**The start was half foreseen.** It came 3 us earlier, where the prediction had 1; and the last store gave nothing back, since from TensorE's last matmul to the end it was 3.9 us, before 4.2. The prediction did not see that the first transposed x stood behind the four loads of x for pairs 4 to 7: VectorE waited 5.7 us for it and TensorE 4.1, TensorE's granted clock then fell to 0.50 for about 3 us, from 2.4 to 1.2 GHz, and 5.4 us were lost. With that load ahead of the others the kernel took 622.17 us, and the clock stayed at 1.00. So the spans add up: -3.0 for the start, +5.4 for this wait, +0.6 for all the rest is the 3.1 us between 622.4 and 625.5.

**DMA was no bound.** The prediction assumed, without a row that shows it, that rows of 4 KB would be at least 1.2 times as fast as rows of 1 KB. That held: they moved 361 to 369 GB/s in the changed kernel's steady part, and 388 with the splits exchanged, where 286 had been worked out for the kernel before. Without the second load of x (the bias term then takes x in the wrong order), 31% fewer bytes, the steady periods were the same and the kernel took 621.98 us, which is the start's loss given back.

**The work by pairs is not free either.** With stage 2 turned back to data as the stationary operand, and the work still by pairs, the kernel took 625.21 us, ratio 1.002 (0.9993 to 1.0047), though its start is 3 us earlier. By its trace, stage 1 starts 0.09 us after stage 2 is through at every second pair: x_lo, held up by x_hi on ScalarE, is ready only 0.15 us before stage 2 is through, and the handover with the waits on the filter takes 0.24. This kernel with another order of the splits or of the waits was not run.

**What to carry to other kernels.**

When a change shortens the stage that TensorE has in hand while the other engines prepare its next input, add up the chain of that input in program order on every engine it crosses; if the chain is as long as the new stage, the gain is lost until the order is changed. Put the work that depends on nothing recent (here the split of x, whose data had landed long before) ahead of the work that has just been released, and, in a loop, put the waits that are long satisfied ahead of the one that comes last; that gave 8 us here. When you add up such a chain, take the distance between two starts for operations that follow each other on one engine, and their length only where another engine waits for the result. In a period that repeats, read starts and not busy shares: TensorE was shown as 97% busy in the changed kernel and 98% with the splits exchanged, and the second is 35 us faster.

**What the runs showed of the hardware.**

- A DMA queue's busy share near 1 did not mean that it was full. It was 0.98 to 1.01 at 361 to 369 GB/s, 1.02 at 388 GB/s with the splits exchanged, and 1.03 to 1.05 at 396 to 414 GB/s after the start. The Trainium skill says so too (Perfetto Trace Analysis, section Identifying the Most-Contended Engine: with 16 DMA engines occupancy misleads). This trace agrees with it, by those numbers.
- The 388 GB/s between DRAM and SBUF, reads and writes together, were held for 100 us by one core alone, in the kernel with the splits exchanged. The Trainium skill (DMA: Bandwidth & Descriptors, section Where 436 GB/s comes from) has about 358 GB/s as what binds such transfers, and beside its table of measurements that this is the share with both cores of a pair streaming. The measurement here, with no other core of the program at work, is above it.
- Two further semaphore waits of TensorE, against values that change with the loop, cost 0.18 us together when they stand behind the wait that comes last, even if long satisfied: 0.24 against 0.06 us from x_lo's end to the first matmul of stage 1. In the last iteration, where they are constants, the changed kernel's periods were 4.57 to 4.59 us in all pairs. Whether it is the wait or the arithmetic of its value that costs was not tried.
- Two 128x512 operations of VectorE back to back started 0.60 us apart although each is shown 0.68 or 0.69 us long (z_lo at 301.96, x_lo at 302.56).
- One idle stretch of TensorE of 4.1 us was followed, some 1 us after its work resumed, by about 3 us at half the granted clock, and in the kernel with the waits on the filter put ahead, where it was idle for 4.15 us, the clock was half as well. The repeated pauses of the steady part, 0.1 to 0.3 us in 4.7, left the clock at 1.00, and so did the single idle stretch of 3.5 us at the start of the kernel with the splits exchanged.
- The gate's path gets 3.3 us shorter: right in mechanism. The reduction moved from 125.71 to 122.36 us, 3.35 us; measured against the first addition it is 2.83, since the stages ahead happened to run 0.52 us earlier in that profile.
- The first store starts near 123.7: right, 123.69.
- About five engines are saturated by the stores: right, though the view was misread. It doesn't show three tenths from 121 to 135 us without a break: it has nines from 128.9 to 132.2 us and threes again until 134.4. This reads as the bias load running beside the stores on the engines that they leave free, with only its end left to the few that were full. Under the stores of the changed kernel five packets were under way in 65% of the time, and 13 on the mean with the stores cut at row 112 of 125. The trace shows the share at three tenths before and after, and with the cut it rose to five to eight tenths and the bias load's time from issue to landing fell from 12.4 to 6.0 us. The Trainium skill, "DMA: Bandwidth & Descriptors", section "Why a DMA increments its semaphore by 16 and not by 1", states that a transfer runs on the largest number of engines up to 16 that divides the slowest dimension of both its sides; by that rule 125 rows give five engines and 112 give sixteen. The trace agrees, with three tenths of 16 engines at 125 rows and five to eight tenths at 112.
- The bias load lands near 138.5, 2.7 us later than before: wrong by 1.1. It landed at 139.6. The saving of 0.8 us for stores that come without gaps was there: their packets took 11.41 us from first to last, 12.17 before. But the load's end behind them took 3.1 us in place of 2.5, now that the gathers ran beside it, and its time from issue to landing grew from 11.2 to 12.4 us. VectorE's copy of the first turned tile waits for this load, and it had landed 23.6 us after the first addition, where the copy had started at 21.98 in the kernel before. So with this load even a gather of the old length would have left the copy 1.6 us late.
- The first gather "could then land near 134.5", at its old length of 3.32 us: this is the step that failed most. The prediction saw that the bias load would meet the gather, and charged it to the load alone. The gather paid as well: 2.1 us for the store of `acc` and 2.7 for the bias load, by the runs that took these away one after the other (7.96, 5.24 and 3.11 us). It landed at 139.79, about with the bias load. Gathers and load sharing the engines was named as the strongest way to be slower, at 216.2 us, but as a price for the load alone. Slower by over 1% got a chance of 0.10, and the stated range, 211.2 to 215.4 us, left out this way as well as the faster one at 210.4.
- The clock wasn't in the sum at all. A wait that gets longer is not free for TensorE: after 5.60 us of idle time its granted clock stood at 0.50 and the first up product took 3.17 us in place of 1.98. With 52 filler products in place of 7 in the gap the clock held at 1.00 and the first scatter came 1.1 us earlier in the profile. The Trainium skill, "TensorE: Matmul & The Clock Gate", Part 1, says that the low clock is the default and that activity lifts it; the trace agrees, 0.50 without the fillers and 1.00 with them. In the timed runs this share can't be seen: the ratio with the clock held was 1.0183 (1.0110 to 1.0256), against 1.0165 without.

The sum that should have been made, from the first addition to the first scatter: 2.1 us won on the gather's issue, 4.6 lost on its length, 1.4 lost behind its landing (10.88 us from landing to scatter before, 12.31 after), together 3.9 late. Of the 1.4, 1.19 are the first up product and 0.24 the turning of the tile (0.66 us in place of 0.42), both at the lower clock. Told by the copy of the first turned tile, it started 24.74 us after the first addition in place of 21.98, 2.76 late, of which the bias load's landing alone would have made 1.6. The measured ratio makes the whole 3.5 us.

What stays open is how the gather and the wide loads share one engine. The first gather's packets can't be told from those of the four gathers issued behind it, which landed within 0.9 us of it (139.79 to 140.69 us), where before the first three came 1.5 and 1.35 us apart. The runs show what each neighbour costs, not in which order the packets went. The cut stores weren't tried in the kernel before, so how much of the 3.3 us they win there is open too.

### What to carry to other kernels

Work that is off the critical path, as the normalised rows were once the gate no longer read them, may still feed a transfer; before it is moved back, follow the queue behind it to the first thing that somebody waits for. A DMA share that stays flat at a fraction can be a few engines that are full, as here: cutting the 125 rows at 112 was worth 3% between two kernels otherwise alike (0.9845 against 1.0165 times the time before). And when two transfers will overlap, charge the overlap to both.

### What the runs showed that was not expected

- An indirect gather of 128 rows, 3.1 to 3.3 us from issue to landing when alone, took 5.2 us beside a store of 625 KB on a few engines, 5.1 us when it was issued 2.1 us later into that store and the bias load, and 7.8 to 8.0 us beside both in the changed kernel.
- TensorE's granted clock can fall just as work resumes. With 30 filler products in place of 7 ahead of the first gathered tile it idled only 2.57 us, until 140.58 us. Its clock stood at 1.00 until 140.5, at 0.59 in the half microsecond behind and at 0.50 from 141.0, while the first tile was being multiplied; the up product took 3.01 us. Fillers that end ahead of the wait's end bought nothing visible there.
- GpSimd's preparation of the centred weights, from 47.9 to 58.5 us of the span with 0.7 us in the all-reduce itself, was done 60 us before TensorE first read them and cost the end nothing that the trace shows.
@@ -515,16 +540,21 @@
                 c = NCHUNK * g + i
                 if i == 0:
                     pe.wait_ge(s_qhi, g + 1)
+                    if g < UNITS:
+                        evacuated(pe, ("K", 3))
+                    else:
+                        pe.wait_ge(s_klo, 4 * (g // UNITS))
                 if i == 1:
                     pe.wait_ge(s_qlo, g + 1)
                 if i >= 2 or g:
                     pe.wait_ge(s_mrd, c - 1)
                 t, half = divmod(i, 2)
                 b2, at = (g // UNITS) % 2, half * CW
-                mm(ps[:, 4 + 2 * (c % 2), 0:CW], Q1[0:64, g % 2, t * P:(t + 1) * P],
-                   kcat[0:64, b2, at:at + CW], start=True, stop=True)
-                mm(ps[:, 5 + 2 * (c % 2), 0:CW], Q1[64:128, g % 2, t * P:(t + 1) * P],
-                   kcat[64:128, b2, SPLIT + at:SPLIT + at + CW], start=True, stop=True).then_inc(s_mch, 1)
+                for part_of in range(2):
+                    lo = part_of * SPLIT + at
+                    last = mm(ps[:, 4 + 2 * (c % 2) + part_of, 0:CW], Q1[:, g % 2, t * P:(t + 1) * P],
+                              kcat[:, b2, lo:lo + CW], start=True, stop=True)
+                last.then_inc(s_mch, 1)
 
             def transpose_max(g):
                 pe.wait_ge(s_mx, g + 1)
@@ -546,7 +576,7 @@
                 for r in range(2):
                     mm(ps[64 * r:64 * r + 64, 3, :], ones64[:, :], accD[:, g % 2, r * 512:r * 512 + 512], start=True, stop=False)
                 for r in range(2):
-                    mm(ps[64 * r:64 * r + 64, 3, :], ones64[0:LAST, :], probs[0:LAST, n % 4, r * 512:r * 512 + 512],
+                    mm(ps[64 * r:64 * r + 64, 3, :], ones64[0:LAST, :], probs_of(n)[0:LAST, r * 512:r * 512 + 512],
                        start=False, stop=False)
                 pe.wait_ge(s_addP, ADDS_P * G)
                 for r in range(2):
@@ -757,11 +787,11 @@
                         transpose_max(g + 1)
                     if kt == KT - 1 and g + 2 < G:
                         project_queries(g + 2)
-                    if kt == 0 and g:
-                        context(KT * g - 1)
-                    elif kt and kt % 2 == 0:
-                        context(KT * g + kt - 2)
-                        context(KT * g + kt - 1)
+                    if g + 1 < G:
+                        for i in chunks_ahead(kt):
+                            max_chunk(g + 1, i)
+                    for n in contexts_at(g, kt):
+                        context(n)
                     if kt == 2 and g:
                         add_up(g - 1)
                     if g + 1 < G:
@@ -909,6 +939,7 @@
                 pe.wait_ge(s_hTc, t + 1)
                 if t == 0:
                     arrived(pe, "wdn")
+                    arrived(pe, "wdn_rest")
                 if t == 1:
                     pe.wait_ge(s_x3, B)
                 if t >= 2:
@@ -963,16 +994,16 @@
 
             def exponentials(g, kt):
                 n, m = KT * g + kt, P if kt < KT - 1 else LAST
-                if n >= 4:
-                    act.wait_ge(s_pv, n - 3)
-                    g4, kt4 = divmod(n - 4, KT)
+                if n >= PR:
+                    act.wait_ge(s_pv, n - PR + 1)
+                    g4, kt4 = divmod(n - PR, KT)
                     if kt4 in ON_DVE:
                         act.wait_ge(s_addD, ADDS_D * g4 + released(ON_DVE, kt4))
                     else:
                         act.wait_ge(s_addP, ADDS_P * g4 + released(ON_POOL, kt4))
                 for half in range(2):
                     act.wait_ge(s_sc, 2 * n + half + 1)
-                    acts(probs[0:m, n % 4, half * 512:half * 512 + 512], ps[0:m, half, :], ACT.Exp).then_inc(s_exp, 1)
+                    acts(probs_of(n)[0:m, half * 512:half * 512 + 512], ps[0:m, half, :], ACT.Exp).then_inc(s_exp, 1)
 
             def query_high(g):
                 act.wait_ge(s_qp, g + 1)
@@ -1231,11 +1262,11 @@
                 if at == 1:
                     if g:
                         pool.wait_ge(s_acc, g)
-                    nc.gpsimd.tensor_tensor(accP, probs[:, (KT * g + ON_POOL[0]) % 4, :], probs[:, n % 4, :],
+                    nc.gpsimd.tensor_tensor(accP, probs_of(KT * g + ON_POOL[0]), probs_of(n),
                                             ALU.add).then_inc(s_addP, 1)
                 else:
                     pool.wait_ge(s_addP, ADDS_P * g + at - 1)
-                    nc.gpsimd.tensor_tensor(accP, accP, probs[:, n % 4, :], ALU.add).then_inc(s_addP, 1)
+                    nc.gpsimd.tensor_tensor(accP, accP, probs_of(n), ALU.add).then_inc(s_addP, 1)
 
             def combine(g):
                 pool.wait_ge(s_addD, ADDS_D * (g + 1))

What this task involves -
Of all the entries above, output exactly the lines between the one holding "pool.wait_ge(s_acc, g)" and the one holding "nc.gpsimd.tensor_tensor(accP, probs_of(KT *", inclusive.

Answer box -
                         pool.wait_ge(s_acc, g)
-                    nc.gpsimd.tensor_tensor(accP, probs[:, (KT * g + ON_POOL[0]) % 4, :], probs[:, n % 4, :],
+                    nc.gpsimd.tensor_tensor(accP, probs_of(KT * g + ON_POOL[0]), probs_of(n),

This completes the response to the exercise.